* [Your assignment]: Whenever a line of the material contains the string "written", it should be copied.
......
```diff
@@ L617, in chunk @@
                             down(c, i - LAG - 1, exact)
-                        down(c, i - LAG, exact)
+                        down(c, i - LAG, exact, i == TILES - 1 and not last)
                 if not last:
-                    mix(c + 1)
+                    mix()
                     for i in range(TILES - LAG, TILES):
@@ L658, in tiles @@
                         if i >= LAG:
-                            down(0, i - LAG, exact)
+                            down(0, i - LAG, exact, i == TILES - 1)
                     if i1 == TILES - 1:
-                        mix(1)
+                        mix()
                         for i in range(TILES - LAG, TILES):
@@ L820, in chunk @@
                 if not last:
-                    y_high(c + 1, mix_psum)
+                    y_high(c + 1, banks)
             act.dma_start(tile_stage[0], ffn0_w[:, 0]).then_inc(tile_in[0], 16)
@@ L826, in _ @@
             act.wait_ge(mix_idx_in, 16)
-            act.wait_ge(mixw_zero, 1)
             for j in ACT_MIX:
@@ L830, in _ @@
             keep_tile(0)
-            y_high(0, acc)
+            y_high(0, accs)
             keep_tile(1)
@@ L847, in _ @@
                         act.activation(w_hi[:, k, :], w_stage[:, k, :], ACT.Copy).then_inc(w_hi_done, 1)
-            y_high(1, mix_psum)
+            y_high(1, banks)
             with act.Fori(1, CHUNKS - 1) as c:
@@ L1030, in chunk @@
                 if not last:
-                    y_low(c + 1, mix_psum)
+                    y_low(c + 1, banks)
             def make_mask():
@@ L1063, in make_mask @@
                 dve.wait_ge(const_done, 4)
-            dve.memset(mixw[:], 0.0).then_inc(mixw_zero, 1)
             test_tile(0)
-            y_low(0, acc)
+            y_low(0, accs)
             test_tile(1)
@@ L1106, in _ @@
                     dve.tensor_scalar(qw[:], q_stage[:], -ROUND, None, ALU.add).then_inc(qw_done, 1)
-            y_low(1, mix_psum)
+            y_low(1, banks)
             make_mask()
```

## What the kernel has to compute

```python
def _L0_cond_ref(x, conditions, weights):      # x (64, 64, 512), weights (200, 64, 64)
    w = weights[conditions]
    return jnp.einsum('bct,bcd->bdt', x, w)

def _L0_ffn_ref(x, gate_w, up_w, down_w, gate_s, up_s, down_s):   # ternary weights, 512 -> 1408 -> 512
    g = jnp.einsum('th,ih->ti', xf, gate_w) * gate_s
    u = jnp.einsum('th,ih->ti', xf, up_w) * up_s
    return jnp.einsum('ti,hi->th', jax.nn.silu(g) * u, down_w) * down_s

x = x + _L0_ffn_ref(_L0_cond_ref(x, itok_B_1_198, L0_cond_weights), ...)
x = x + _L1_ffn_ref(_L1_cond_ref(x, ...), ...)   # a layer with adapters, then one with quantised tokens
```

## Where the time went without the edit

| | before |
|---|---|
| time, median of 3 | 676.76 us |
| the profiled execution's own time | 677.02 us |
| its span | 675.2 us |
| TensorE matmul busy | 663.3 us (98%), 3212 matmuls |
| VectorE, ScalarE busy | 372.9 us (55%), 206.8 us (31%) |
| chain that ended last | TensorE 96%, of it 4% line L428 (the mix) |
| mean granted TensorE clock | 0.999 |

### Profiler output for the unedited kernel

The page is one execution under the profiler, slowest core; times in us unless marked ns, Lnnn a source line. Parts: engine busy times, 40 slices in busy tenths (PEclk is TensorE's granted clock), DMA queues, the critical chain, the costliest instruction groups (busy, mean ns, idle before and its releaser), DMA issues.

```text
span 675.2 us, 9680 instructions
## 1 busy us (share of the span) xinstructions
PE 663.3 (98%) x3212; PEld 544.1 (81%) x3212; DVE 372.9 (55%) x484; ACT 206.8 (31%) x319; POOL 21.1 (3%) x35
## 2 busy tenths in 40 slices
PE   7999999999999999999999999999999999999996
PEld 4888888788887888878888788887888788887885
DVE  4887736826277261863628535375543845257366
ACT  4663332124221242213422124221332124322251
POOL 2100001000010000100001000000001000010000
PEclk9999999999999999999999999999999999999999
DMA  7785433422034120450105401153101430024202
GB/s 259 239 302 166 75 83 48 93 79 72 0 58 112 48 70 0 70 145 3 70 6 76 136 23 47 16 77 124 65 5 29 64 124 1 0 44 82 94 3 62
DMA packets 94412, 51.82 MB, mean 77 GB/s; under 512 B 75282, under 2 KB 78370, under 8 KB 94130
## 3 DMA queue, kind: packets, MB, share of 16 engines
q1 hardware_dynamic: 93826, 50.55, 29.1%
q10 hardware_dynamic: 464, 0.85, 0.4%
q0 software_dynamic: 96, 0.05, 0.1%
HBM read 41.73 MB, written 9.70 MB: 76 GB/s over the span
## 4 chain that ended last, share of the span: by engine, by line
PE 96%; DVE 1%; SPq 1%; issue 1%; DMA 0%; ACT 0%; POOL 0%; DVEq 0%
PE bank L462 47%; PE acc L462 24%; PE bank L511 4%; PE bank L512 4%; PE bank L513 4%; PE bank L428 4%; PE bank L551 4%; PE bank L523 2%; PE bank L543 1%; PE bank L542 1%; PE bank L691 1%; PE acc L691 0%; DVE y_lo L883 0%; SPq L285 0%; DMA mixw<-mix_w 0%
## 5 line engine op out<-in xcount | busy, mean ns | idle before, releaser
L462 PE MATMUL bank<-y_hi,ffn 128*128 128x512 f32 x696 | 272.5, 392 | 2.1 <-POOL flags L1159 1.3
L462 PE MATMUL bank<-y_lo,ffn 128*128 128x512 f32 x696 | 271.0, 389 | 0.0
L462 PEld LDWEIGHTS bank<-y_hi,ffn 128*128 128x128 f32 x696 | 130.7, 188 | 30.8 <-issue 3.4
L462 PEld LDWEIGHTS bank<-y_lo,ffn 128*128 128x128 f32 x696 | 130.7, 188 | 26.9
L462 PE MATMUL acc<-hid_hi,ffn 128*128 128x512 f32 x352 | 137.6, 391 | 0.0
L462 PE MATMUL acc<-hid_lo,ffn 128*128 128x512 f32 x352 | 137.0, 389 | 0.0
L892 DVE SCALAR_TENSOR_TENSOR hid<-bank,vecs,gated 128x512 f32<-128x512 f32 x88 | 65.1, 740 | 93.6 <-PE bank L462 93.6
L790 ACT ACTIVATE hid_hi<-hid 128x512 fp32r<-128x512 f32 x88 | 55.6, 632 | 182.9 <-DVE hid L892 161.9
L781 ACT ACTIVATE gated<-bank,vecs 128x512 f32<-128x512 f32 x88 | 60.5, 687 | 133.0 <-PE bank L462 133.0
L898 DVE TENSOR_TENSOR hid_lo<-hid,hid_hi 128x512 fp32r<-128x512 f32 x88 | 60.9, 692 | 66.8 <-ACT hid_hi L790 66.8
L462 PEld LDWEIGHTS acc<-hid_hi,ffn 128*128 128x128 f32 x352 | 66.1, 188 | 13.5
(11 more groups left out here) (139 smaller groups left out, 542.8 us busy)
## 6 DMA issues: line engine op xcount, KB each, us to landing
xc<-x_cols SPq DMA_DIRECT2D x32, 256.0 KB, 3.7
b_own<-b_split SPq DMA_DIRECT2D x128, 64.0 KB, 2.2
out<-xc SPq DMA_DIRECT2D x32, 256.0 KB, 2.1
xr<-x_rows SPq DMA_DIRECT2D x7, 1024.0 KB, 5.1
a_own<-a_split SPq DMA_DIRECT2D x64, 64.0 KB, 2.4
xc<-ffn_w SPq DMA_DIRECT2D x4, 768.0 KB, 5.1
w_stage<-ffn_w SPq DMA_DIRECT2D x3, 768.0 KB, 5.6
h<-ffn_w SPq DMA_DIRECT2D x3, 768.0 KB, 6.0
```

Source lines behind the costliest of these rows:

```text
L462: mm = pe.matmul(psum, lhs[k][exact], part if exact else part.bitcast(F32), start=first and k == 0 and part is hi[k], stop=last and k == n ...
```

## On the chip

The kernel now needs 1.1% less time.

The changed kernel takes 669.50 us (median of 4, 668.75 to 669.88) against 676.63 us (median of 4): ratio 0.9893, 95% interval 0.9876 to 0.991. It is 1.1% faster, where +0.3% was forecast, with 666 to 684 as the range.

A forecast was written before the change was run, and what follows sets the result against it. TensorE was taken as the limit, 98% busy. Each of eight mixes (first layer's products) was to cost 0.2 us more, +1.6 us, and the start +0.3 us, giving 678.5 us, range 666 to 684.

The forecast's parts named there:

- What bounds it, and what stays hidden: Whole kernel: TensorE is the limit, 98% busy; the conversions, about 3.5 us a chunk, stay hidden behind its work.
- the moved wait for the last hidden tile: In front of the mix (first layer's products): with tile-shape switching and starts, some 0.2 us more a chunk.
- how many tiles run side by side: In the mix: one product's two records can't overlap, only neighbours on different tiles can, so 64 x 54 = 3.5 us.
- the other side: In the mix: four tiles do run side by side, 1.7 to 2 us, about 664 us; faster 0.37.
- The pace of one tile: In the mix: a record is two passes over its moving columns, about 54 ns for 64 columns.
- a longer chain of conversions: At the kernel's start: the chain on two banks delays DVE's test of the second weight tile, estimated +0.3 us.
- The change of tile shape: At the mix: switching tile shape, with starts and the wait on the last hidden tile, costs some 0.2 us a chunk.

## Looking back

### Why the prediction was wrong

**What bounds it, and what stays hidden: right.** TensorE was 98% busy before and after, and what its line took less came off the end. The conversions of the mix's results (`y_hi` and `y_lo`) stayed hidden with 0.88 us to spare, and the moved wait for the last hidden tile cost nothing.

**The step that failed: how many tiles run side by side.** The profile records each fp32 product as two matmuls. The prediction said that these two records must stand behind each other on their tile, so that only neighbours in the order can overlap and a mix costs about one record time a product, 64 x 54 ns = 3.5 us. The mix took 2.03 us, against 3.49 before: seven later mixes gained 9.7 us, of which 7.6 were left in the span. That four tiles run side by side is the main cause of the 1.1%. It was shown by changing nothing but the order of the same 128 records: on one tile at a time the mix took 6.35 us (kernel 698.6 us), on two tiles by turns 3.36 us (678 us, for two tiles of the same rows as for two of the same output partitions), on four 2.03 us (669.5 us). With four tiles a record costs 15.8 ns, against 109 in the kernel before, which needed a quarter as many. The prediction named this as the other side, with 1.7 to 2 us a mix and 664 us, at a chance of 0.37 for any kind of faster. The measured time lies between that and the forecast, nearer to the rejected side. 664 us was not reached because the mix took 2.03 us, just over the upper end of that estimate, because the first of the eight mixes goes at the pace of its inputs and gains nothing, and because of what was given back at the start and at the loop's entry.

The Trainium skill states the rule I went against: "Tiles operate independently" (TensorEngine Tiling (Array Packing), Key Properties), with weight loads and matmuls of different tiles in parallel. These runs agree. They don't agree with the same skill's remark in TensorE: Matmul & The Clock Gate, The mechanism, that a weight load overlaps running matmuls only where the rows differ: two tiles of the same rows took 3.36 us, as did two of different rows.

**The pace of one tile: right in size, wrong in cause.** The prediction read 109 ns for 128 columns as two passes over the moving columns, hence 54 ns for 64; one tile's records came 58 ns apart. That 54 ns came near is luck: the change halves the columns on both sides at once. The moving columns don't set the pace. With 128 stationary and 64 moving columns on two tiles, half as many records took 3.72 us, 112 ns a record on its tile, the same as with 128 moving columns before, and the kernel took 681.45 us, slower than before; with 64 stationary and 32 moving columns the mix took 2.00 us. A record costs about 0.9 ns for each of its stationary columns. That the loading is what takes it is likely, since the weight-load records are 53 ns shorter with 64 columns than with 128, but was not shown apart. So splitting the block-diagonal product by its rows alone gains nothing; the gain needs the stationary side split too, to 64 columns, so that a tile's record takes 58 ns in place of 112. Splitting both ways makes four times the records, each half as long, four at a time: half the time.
......
* [Response to this exercise]:
HBM read 41.73 MB, written 9.70 MB: 76 GB/s over the span
A forecast was written before the change was run, and what follows sets the result against it. TensorE was taken as the limit, 98% busy. Each of eight mixes (first layer's products) was to cost 0.2 us more, +1.6 us, and the start +0.3 us, giving 678.5 us, range 666 to 684.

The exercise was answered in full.